Achieving High Availability with Vyatta on the cloud

Over the past two weeks, I’ve been working on setting up a virtual router on the cloud with the goal of building redundancy, and achieving high availability. After working on different platforms, I’ve come to the conclusion that Vyatta is the best way to go, whether on the cloud or not.

The router is being used for site to site vpn communication between a central and remote location. There will also be an application server on either end. Your typical network setup would look somewhat like the picture below.

Diagram1

Since moving our router over to Amazon, our setup slightly changes. Your new network setup would now look like the picture below.

Diagram2

With Amazon, when you create an instance of a server (in our case, a Vyatta router), you are given a private IP address, and a public dns address.

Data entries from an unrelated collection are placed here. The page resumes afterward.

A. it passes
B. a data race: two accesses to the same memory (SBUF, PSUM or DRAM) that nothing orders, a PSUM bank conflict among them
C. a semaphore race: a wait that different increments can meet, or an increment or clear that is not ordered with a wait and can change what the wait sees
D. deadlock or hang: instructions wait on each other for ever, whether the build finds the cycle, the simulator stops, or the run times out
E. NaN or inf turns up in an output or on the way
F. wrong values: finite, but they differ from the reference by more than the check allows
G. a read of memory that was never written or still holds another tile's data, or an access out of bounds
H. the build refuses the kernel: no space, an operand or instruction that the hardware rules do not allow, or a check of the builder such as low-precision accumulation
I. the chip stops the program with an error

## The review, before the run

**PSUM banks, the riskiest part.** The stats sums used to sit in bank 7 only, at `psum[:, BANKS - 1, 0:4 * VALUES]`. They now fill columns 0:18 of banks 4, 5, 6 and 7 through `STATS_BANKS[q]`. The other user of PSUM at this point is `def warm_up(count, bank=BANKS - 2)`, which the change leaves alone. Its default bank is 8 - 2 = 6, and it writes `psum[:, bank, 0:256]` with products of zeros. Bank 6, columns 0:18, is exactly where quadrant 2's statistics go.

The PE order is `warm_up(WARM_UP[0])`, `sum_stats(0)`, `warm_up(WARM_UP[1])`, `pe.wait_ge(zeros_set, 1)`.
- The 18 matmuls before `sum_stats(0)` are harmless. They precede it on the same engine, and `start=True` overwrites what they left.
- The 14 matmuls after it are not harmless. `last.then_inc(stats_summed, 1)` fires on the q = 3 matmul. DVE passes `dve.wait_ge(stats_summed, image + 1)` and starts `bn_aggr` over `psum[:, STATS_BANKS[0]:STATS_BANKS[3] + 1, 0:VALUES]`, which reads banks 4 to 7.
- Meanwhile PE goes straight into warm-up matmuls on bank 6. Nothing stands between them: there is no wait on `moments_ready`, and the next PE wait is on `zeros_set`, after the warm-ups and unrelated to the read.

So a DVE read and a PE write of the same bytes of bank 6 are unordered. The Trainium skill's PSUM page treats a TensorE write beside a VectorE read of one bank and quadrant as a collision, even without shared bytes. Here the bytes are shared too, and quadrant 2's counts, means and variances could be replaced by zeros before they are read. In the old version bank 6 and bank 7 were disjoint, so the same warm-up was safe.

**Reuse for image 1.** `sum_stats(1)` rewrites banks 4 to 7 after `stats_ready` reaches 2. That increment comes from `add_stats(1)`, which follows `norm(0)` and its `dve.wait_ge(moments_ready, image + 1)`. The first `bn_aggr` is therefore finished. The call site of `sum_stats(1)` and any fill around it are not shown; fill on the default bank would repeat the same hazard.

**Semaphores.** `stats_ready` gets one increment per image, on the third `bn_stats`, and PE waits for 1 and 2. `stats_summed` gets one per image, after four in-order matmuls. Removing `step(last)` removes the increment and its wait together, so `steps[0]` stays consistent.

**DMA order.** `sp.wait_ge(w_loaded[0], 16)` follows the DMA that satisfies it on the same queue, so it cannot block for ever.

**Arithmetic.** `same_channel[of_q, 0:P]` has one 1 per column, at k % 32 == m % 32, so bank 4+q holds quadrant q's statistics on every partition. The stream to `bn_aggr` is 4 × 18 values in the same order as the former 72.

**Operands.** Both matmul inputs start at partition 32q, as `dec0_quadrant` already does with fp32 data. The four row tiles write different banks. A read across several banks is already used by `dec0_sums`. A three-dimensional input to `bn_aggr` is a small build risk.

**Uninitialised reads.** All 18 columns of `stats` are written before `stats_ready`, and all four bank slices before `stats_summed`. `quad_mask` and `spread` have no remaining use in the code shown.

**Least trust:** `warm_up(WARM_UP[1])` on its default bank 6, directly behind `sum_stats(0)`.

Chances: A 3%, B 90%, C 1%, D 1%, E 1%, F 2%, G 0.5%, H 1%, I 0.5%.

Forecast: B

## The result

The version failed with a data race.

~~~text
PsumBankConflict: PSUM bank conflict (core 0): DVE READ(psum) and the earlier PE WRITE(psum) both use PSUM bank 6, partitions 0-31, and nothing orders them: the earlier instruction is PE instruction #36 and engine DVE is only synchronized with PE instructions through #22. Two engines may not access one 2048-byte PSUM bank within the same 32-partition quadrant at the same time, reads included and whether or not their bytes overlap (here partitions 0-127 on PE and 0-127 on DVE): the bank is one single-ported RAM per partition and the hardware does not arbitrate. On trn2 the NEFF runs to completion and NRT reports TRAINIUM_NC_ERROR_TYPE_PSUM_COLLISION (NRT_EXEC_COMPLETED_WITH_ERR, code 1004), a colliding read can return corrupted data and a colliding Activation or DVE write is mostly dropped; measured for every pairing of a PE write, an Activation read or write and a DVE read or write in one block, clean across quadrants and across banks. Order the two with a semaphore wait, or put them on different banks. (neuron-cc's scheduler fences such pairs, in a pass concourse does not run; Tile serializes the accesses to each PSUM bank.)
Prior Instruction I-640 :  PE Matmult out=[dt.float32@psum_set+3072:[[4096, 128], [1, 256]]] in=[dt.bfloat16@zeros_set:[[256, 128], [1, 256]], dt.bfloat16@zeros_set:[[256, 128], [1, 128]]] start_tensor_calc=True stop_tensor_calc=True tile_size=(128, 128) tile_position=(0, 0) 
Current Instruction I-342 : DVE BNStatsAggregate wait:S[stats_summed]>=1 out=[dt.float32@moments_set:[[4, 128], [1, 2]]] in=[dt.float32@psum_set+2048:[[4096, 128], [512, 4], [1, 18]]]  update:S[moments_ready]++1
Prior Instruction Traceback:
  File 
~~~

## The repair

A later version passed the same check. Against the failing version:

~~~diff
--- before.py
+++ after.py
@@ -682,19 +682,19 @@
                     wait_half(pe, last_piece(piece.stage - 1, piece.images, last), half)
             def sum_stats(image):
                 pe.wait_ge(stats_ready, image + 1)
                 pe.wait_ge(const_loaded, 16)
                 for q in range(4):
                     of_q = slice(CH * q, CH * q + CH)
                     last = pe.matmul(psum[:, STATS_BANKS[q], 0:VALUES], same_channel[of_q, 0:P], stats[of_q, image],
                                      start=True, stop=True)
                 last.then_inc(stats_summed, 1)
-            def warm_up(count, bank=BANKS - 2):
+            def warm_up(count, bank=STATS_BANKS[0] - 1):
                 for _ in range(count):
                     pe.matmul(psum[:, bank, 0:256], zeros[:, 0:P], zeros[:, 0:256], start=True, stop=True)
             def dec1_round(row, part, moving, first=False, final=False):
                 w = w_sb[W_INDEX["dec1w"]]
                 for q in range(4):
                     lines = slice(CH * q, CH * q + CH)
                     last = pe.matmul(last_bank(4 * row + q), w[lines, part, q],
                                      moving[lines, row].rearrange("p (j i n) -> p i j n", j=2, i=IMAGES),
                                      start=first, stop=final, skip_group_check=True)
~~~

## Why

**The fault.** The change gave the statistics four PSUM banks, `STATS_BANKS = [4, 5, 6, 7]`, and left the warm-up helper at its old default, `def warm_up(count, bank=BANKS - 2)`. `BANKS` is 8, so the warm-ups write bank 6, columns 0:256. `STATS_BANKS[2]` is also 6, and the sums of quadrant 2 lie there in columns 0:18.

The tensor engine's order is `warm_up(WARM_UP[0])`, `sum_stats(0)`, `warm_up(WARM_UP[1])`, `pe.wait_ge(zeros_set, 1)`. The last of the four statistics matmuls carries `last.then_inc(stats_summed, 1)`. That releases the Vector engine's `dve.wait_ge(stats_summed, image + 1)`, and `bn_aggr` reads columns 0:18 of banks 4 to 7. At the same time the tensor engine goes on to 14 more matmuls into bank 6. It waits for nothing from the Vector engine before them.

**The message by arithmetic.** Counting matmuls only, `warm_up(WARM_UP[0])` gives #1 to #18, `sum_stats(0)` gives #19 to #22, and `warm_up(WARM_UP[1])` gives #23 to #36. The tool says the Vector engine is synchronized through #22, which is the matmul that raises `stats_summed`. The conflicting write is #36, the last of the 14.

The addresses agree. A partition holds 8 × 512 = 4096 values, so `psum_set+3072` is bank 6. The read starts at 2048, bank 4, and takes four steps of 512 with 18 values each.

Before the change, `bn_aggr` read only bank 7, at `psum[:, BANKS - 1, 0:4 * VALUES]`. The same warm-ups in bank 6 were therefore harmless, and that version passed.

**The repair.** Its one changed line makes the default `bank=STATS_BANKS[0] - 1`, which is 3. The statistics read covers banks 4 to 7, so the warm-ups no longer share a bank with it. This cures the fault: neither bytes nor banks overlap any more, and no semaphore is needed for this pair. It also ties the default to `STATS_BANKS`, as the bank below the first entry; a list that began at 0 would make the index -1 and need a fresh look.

You are able to order an elastic (static public IP) address, and you’re off to the races. However, chances are that your application server and router will have private IP address on different subnets (such as in our case). But you are able to communicate between the two, irrespective of the subnet.

The Vyatta router in the first diagram has two ethernet interfaces, one for inside and the other for outside. The Vyatta router on the second diagram is only given one ethernet interface. Here is where the challenge comes in. In my current configuration, I am able to setup NAT translation for the destination (DNAT). Once I try and setup a NAT translation for the source (SNAT) on the application server that just so happens to be on a separate subnet, I am faced with an “iptables error: Index too big”.

As of this moment, I’m not sure if this is a bug, or possibly an issue with the build of the Vyatta image on Amazon.

Nonetheless, there is an alternate solution I came across being used by Cohesive Flexible Technologies. Basically, their solution (not cheap) is to have a VPN site-to-site communication between the Main and Remote location, and VPN remote-access from the Application server to the Main.

I guess the next step is to take that approach, and implement that into my design.

Diagram3

This approach will allow us to have secure communications between the Application Server and the Vyatta router, and between the Vyatta router and Remote router. I’ll keep you posted on this development.